Representación del Templo de Salomón según la descripción bíblica

 Si bien Saúl fue quien introdujo la monarquía en Israel, fue David (1004-965 a.C.) quien consumó dicha institución. De orígenes humildes y natural de Belén, en principio David formó parte del séquito de Saúl, llegando incluso a ser su yerno, para posteriormente ser incluso perseguido por el mismo. Mucho se ha discutido desde entonces a la hora de afirmar si David configuró toda una época, un ideal que aún pervive en la mente de muchos judíos. La historiografía de Israel, propiamente dicha, arranca con los tiempos de David, un personaje que aparece representado en los escritos del Antiguo Testamento de una manera legendariamente similar a la de la posterior historiografía griega.
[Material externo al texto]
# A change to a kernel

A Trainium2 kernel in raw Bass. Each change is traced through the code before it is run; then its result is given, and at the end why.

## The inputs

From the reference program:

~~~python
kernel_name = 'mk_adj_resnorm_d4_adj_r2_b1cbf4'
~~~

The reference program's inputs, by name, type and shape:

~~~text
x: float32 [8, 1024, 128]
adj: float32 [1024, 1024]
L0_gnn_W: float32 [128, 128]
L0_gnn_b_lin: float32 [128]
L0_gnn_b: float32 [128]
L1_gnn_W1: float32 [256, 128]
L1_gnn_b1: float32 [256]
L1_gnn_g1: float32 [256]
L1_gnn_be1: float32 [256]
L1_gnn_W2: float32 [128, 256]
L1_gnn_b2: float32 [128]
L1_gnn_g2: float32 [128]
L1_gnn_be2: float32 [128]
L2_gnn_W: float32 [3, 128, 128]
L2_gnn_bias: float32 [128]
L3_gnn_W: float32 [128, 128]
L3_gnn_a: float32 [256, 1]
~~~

No es descabellado afirmar que con David nos hallamos ante un caso en el que un hombre crea historia cuando esta misma ya está madura, esto es, que supone la respuesta histórica adecuada a un desafío asimismo histórico. Nadie puede saber con seguridad, a modo de conjetura, qué hubiera sido de Israel sin David; pero lo realmente cierto es que, gracias a su figura, una serie de acontecimientos determinaron el posterior devenir de un pueblo (Nación) como el de Israel.
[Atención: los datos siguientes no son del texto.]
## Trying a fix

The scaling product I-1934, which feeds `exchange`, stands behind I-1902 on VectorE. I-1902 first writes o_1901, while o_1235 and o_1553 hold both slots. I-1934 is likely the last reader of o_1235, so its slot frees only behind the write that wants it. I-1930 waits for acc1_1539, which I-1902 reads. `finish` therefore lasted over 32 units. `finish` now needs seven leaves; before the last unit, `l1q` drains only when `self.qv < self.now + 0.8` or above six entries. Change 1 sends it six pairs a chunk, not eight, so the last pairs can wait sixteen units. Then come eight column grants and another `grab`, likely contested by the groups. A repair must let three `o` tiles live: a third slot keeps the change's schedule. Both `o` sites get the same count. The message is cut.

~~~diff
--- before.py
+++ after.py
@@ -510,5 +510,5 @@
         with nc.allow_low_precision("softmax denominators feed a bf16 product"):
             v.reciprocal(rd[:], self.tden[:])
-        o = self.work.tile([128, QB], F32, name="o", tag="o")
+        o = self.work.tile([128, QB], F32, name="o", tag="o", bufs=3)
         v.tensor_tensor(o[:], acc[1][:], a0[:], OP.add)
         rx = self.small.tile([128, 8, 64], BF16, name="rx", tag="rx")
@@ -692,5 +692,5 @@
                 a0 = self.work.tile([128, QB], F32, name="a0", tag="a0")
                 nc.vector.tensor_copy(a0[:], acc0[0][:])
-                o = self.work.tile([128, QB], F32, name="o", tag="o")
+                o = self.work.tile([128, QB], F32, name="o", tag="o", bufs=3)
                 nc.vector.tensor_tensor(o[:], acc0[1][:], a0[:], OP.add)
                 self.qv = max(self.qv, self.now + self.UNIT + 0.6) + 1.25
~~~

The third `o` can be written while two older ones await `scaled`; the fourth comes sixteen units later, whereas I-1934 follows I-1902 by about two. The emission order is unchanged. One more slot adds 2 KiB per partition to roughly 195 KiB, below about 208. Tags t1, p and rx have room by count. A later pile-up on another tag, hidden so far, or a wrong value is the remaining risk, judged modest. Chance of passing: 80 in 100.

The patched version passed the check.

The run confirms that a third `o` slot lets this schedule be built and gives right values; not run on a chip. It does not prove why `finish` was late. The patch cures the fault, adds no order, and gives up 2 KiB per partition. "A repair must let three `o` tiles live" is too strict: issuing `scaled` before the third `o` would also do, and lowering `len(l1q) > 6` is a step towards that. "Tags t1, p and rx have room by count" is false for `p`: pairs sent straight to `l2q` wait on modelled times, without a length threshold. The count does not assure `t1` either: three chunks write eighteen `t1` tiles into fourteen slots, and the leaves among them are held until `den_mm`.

 Parece del todo descartado que sin una figura de extraordinaria inteligencia y habilidad política como la que atesoró David jamás se hubiese llegado a una unión duradera de dos partes tan heterogéneas como el Norte y el Sur, Israel y Judá, propiamente dichas, en un gran reino de dimensiones considerables y con una más que eficiente estructuración política (El primero en suelo palestino). Según el relato bíblico — 2 Sam 5, 5 — no habían transcurrido aún siete años desde su aclamación como rey cuando ya gobernaba sobre todo Israel y Judá gracias a su descollante personalidad y con la ayuda de un funcionariado y un ejército mercenario personalmente juramentado con él y dispuesto siempre a intervenir. Además, Jerusalén — ciudad cananea de los jebuseos situada en un lugar estratégico en la frontera de Israel y Judá — pudo ser conquistada para convertirse en propiedad de David y de su dinastía; en definitiva, para ser la «ciudad de David». Aquella nueva capital no hubiera jamás alcanzado el carácter sacro que ha venido reflejando hasta nuestros días si David no hubiese organizado ni asimilado en torno a Yahvé la administración de culto y sacerdotal cananea. Efectivamente, con una maniobra del todo astuta — solemnes procesiones con la portátil y sagrada Arca de Dios — David fue quien introdujo a Yahvé en Jerusalén y lo elevó a una especie de divinidad de estado, convirtiéndose así Jerusalén en una singular «ciudad santa» centro del culto para Israel y Judá (Dos reinos unidos de forma personal, no fusionados). Incluso para la historiografía crítica, la ciudad de Jerusalén como centro de culto a Yahvé marca el comienzo de una época nueva que finalizará con la destrucción del primer templo (587 a.C.) e inmediato exilio babilónico.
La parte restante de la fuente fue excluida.